↓
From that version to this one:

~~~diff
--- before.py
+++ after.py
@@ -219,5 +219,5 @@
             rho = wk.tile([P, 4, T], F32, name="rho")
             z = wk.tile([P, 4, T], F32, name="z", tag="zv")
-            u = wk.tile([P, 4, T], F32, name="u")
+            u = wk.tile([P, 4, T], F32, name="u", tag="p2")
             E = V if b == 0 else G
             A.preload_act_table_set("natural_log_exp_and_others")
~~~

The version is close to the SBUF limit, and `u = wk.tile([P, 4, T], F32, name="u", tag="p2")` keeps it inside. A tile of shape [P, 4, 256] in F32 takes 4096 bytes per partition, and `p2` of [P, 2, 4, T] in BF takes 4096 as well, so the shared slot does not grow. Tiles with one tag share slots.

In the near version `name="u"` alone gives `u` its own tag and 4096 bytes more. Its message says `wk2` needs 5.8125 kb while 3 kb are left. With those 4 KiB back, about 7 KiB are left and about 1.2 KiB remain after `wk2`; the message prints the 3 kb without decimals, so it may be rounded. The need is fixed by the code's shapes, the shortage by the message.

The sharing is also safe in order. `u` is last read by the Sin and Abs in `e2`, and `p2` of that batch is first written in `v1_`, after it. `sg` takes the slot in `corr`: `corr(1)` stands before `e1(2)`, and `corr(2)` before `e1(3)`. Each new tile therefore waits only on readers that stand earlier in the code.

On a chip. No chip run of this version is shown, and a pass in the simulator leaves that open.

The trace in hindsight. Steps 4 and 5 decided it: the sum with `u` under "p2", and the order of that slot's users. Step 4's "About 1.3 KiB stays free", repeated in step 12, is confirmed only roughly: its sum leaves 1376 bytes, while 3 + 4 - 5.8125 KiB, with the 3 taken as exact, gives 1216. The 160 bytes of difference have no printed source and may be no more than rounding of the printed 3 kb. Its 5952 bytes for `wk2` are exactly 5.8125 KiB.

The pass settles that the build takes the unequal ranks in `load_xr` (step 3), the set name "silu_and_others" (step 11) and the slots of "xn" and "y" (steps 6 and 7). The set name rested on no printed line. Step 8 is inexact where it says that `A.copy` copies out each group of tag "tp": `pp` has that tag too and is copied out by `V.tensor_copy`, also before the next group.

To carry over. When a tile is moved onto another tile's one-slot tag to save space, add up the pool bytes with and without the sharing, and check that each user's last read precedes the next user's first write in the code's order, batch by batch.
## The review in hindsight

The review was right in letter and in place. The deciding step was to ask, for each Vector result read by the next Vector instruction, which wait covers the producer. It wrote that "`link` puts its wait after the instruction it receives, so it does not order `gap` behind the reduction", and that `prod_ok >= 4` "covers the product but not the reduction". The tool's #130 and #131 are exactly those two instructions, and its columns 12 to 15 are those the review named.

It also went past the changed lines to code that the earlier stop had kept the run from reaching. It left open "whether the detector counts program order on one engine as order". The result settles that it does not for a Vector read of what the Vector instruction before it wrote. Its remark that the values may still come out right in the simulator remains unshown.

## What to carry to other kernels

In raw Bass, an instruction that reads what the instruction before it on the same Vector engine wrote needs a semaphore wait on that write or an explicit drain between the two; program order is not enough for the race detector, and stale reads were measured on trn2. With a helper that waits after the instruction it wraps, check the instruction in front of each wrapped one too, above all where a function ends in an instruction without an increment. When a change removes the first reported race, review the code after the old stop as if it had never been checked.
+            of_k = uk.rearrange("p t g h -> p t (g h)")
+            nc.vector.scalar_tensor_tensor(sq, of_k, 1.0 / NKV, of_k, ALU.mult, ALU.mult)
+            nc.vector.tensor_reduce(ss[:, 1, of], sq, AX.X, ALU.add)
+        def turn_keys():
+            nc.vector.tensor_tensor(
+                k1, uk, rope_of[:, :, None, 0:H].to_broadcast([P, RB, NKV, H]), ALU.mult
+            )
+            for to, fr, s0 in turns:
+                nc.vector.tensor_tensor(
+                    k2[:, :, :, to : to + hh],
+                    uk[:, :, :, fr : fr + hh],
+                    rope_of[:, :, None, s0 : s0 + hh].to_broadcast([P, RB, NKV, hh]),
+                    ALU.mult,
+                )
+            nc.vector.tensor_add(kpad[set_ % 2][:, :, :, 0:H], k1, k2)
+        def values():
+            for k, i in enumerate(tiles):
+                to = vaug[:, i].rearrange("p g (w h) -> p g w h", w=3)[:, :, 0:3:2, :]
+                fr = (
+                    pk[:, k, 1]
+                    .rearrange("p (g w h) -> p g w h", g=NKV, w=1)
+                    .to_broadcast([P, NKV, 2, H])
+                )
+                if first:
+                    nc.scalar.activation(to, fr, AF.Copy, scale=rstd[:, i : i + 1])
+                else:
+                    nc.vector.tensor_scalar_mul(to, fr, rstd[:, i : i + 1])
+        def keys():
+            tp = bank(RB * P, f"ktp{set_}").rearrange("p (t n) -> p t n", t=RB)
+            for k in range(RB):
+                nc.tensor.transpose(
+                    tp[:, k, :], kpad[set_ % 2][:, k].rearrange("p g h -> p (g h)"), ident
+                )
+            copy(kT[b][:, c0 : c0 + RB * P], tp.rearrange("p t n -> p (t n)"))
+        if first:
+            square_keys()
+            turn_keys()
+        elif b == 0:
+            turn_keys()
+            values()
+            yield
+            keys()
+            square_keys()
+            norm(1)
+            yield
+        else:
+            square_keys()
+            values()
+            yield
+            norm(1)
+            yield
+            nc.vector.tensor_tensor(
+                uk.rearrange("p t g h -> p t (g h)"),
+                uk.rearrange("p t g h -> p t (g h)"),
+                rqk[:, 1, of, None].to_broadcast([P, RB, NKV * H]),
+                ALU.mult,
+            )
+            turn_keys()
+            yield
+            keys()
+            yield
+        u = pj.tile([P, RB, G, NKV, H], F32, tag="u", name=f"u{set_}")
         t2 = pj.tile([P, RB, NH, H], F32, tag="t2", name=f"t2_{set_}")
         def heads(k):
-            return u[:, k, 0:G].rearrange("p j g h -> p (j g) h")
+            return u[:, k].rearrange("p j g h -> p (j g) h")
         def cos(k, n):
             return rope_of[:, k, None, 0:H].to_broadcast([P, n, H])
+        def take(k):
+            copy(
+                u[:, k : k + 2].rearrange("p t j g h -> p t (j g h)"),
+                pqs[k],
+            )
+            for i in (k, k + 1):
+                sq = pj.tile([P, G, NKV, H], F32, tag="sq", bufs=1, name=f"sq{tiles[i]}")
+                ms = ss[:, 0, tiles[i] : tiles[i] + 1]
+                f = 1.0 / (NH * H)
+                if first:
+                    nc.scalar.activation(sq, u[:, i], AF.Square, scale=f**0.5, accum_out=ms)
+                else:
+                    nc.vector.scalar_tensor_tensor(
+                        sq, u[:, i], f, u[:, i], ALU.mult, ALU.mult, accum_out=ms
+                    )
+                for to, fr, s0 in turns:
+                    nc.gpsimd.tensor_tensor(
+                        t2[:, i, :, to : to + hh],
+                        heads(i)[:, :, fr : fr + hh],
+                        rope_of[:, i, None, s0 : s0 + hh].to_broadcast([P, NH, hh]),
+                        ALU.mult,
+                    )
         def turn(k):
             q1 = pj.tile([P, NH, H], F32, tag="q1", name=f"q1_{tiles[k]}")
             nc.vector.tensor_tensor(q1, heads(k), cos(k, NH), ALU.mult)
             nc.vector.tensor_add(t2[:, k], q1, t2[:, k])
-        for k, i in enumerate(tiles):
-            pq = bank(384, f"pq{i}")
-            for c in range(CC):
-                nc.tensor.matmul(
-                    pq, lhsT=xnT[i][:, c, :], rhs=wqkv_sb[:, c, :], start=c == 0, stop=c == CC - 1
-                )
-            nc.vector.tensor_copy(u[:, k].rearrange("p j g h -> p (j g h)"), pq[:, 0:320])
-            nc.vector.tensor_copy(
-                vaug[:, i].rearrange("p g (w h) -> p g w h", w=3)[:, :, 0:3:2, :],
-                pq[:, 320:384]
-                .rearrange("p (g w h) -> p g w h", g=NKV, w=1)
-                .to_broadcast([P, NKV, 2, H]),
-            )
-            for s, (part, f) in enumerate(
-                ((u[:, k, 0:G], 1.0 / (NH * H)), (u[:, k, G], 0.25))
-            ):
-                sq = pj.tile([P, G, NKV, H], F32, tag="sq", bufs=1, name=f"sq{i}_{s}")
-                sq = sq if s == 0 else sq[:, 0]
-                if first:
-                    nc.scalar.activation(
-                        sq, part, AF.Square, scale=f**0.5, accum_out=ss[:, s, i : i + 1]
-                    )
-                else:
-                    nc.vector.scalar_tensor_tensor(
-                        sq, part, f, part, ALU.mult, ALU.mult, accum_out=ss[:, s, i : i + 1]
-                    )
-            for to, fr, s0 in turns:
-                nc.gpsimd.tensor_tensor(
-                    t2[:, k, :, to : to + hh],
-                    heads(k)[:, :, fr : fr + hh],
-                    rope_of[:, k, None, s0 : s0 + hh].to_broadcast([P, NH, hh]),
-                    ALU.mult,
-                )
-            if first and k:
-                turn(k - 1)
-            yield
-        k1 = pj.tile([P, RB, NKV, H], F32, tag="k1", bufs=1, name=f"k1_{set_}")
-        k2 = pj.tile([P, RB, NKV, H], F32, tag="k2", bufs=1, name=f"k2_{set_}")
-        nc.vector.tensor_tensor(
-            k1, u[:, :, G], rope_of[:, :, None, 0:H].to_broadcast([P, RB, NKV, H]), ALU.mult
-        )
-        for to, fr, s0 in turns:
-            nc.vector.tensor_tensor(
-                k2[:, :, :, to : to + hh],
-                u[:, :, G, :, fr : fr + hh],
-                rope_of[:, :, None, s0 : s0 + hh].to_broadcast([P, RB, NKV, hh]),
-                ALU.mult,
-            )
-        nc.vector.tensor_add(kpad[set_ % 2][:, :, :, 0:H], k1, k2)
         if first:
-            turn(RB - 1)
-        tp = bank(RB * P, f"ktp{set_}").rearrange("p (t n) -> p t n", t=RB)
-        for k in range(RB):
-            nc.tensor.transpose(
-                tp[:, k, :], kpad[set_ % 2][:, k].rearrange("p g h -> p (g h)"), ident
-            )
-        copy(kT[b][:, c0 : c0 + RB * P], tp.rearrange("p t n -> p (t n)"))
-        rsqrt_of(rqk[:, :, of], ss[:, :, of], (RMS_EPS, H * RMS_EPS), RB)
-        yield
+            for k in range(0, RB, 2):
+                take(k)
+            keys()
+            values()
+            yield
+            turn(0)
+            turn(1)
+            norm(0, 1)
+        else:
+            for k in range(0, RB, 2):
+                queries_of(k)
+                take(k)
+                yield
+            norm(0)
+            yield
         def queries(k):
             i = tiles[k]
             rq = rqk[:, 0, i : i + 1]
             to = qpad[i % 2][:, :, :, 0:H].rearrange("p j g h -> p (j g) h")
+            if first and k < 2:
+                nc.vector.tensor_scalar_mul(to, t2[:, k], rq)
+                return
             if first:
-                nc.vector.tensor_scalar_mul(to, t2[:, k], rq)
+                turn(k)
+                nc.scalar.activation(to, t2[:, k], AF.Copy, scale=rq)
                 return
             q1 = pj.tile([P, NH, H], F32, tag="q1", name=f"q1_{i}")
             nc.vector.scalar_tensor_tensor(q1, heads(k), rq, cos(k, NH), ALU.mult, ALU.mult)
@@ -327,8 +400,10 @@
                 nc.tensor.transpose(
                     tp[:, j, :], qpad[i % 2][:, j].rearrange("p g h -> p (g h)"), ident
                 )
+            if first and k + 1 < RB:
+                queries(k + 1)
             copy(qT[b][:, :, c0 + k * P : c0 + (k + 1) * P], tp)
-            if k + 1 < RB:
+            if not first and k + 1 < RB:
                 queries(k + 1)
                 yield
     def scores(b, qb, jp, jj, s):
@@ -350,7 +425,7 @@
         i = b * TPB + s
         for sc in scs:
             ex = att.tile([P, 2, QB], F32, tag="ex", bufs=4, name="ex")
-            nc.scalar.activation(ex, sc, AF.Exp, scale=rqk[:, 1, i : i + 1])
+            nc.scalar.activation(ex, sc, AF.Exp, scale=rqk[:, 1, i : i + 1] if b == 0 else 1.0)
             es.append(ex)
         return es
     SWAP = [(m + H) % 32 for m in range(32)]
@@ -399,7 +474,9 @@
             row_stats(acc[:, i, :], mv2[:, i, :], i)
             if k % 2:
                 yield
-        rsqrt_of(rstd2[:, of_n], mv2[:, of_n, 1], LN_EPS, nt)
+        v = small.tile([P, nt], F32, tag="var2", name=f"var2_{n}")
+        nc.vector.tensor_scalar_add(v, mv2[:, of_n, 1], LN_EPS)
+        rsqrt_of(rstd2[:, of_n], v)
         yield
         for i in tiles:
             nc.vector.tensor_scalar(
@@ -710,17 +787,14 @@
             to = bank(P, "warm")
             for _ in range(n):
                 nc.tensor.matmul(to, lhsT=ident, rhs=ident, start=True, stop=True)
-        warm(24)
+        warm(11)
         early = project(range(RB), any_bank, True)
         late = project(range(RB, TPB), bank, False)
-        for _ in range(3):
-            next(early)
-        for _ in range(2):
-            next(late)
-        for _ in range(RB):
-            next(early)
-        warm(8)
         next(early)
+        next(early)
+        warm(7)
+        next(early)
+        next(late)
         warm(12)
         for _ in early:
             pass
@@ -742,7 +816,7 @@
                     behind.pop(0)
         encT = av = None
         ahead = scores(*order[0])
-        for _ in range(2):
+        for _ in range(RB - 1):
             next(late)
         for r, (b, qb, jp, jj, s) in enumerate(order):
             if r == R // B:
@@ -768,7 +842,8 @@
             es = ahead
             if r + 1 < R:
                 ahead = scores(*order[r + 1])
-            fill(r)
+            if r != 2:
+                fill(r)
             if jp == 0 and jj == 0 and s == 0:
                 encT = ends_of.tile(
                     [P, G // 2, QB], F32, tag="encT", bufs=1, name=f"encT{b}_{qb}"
↑
Please report how many lines in the records contain the string "lhsT", and write nothing besides that number.

2